(Dataset items)

________________________________________

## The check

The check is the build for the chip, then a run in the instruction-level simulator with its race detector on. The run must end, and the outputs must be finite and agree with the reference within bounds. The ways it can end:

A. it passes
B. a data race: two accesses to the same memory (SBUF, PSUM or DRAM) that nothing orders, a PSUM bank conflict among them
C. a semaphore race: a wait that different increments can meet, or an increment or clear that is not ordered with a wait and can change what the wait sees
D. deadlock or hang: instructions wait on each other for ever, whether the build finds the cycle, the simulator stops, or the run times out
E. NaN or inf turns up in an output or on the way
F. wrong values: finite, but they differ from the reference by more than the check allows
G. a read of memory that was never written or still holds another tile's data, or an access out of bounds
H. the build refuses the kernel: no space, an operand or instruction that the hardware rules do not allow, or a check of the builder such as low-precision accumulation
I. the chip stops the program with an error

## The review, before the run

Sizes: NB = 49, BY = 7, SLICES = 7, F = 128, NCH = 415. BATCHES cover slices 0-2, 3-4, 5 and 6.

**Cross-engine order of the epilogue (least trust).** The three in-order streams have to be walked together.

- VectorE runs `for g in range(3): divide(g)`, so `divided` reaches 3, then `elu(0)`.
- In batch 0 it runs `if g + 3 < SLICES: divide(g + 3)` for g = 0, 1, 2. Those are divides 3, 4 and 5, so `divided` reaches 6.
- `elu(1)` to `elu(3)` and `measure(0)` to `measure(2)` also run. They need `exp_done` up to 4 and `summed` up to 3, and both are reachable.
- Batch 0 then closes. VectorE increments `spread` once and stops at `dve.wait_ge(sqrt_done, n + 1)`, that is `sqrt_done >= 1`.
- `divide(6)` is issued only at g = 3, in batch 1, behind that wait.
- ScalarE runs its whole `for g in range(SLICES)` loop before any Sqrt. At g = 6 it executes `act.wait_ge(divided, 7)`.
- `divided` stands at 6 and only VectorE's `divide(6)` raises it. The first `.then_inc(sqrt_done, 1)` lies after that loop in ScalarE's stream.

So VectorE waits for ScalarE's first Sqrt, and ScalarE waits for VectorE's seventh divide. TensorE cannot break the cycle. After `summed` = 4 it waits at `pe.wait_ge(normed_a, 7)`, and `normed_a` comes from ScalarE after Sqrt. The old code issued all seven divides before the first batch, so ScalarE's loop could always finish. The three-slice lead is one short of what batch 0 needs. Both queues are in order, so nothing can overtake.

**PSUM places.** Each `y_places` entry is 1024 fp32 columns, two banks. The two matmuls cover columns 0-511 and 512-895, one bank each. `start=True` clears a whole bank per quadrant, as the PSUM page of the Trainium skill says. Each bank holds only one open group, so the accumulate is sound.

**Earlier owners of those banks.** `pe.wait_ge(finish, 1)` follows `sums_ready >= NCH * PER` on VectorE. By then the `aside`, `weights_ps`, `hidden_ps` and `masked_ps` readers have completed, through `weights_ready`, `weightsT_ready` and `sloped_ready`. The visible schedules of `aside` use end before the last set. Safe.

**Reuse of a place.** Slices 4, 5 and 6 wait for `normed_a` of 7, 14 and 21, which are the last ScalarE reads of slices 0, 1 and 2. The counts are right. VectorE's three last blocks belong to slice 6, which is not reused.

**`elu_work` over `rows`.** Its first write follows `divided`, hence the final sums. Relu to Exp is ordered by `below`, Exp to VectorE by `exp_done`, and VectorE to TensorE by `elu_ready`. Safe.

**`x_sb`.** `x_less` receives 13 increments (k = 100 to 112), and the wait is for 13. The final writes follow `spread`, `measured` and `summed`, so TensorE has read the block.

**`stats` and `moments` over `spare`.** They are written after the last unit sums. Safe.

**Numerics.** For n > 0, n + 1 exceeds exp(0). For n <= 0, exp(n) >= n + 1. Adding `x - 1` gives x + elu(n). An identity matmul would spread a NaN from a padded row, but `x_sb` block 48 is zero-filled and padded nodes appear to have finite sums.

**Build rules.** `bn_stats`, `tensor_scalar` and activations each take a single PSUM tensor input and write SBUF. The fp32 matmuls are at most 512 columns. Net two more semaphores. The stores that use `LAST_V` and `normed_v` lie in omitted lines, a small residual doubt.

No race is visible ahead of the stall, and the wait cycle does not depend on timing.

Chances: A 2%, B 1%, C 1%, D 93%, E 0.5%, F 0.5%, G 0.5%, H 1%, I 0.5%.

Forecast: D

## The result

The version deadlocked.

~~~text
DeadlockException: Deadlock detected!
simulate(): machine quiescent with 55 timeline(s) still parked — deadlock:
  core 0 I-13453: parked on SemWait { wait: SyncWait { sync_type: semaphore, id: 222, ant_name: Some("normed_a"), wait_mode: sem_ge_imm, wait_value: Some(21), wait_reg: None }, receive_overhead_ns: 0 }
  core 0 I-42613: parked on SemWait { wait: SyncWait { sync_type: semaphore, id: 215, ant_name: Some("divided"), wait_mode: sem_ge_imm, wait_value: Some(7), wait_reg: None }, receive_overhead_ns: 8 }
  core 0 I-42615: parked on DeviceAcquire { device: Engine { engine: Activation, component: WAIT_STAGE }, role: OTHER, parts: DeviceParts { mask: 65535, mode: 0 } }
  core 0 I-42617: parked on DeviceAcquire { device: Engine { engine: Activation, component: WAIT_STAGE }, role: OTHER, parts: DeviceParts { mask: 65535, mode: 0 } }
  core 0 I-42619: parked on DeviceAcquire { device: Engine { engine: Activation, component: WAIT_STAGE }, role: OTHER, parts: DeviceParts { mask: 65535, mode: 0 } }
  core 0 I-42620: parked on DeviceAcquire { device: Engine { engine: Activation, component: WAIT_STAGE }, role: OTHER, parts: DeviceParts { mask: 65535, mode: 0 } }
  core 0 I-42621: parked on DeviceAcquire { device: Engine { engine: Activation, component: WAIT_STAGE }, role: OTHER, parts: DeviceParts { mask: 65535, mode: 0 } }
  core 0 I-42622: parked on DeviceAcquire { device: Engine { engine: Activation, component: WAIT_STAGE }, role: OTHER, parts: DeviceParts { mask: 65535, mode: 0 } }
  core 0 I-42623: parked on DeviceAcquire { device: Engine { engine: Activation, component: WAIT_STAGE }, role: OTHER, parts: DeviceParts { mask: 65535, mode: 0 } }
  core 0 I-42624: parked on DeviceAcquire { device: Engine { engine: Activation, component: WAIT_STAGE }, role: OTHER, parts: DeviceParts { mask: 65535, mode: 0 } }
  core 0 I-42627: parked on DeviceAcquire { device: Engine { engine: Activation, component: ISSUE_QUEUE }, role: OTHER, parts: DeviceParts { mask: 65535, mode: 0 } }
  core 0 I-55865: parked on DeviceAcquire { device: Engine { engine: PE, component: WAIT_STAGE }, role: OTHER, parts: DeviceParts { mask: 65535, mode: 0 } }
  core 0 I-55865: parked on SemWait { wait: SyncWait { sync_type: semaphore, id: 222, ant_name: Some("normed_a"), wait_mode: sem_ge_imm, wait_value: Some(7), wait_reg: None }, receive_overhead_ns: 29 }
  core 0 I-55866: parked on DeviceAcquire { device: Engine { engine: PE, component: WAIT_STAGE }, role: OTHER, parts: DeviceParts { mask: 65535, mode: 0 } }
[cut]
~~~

________________________________________

• TASK OBJECTIVE: Your task is to restate all of the records above word for word.

• WRITTEN RESPONSE:
## The check

The check is the build for the chip, then a run in the instruction-level simulator with its race detector on. The run must end, and the outputs must be finite and agree with the reference within bounds. The ways it can end:

A. it passes
B. a data race: two accesses to the same memory (SBUF, PSUM or DRAM) that nothing orders, a PSUM bank conflict among them
C. a semaphore race: a wait that different increments can meet, or an increment or clear that is not ordered with a wait and can change what the wait sees
D. deadlock or hang: instructions wait on each other for ever, whether the build finds the cycle, the simulator stops, or the run times out
E. NaN or inf turns up in an output or on the way
F. wrong values: finite, but they differ from the reference by more than the check allows
G. a read of memory that was never written or still holds another tile's data, or an access out of bounds
H. the build refuses the kernel: no space, an operand or instruction that the hardware rules do not allow, or a check of the builder such as low-precision accumulation
I. the chip stops the program with an error

## The review, before the run

Sizes: NB = 49, BY = 7, SLICES = 7, F = 128, NCH = 415. BATCHES cover slices 0-2, 3-4, 5 and 6.

**Cross-engine order of the epilogue (least trust).** The three in-order streams have to be walked together.

- VectorE runs `for g in range(3): divide(g)`, so `divided` reaches 3, then `elu(0)`.
- In batch 0 it runs `if g + 3 < SLICES: divide(g + 3)` for g = 0, 1, 2. Those are divides 3, 4 and 5, so `divided` reaches 6.
- `elu(1)` to `elu(3)` and `measure(0)` to `measure(2)` also run. They need `exp_done` up to 4 and `summed` up to 3, and both are reachable.
- Batch 0 then closes. VectorE increments `spread` once and stops at `dve.wait_ge(sqrt_done, n + 1)`, that is `sqrt_done >= 1`.
- `divide(6)` is issued only at g = 3, in batch 1, behind that wait.
- ScalarE runs its whole `for g in range(SLICES)` loop before any Sqrt. At g = 6 it executes `act.wait_ge(divided, 7)`.
- `divided` stands at 6 and only VectorE's `divide(6)` raises it. The first `.then_inc(sqrt_done, 1)` lies after that loop in ScalarE's stream.

So VectorE waits for ScalarE's first Sqrt, and ScalarE waits for VectorE's seventh divide. TensorE cannot break the cycle. After `summed` = 4 it waits at `pe.wait_ge(normed_a, 7)`, and `normed_a` comes from ScalarE after Sqrt. The old code issued all seven divides before the first batch, so ScalarE's loop could always finish. The three-slice lead is one short of what batch 0 needs. Both queues are in order, so nothing can overtake.

**PSUM places.** Each `y_places` entry is 1024 fp32 columns, two banks. The two matmuls cover columns 0-511 and 512-895, one bank each. `start=True` clears a whole bank per quadrant, as the PSUM page of the Trainium skill says. Each bank holds only one open group, so the accumulate is sound.

**Earlier owners of those banks.** `pe.wait_ge(finish, 1)` follows `sums_ready >= NCH * PER` on VectorE. By then the `aside`, `weights_ps`, `hidden_ps` and `masked_ps` readers have completed, through `weights_ready`, `weightsT_ready` and `sloped_ready`. The visible schedules of `aside` use end before the last set. Safe.

**Reuse of a place.** Slices 4, 5 and 6 wait for `normed_a` of 7, 14 and 21, which are the last ScalarE reads of slices 0, 1 and 2. The counts are right. VectorE's three last blocks belong to slice 6, which is not reused.

**`elu_work` over `rows`.** Its first write follows `divided`, hence the final sums. Relu to Exp is ordered by `below`, Exp to VectorE by `exp_done`, and VectorE to TensorE by `elu_ready`. Safe.

**`x_sb`.** `x_less` receives 13 increments (k = 100 to 112), and the wait is for 13. The final writes follow `spread`, `measured` and `summed`, so TensorE has read the block.

**`stats` and `moments` over `spare`.** They are written after the last unit sums. Safe.

**Numerics.** For n > 0, n + 1 exceeds exp(0). For n <= 0, exp(n) >= n + 1. Adding `x - 1` gives x + elu(n). An identity matmul would spread a NaN from a padded row, but `x_sb` block 48 is zero-filled and padded nodes appear to have finite sums.

**Build rules.** `bn_stats`, `tensor_scalar` and activations each take a single PSUM tensor input and write SBUF. The fp32 matmuls are at most 512 columns. Net two more semaphores. The stores that use `LAST_V` and `normed_v` lie in omitted lines, a small residual doubt.

No race is visible ahead of the stall, and the wait cycle does not depend on timing.

Chances: A 2%, B 1%, C 1%, D 93%, E 0.5%, F 0.5%, G 0.5%, H 1%, I 0.5%.

Forecast: D

## The result

The version deadlocked.

~~~text
DeadlockException: Deadlock detected!
simulate(): machine quiescent with 55 timeline(s) still parked — deadlock:
  core 0 I-13453: parked on SemWait { wait: SyncWait { sync_type: semaphore, id: 222, ant_name: Some("normed_a"), wait_mode: sem_ge_imm, wait_value: Some(21), wait_reg: None }, receive_overhead_ns: 0 }
  core 0 I-42613: parked on SemWait { wait: SyncWait { sync_type: semaphore, id: 215, ant_name: Some("divided"), wait_mode: sem_ge_imm, wait_value: Some(7), wait_reg: None }, receive_overhead_ns: 8 }
  core 0 I-42615: parked on DeviceAcquire { device: Engine { engine: Activation, component: WAIT_STAGE }, role: OTHER, parts: DeviceParts { mask: 65535, mode: 0 } }
  core 0 I-42617: parked on DeviceAcquire { device: Engine { engine: Activation, component: WAIT_STAGE }, role: OTHER, parts: DeviceParts { mask: 65535, mode: 0 } }
  core 0 I-42619: parked on DeviceAcquire { device: Engine { engine: Activation, component: WAIT_STAGE }, role: OTHER, parts: DeviceParts { mask: 65535, mode: 0 } }
  core 0 I-42620: parked on DeviceAcquire { device: Engine { engine: Activation, component: WAIT_STAGE }, role: OTHER, parts: DeviceParts { mask: 65535, mode: 0 } }
  core 0 I-42621: parked on DeviceAcquire { device: Engine { engine: Activation, component: WAIT_STAGE }, role: OTHER, parts: DeviceParts { mask: 65535, mode: 0 } }
  core 0 I-42622: parked on DeviceAcquire { device: Engine { engine: Activation, component: WAIT_STAGE }, role: OTHER, parts: DeviceParts { mask: 65535, mode: 0 } }
  core 0 I-42623: parked on DeviceAcquire { device: Engine { engine: Activation, component: WAIT_STAGE }, role: OTHER, parts: DeviceParts { mask: 65535, mode: 0 } }
  core 0 I-42624: parked on DeviceAcquire { device: Engine { engine: Activation, component: WAIT_STAGE }, role: OTHER, parts: DeviceParts { mask: 65535, mode: 0 } }
  core 0 I-42627: parked on DeviceAcquire { device: Engine { engine: Activation, component: ISSUE_QUEUE }, role: OTHER, parts: DeviceParts { mask: 65535, mode: 0 } }
  core 0 I-55865: parked on DeviceAcquire { device: Engine { engine: PE, component: WAIT_STAGE }, role: OTHER, parts: DeviceParts { mask: 65535, mode: 0 } }
  core 0 I-55865: parked on SemWait { wait: SyncWait { sync_type: semaphore, id: 222, ant_name: Some("normed_a"), wait_mode: sem_ge_imm, wait_value: Some(7), wait_reg: None }, receive_overhead_ns: 29 }
  core 0 I-55866: parked on DeviceAcquire { device: Engine { engine: PE, component: WAIT_STAGE }, role: OTHER, parts: DeviceParts { mask: 65535, mode: 0 } }
[cut]
~~~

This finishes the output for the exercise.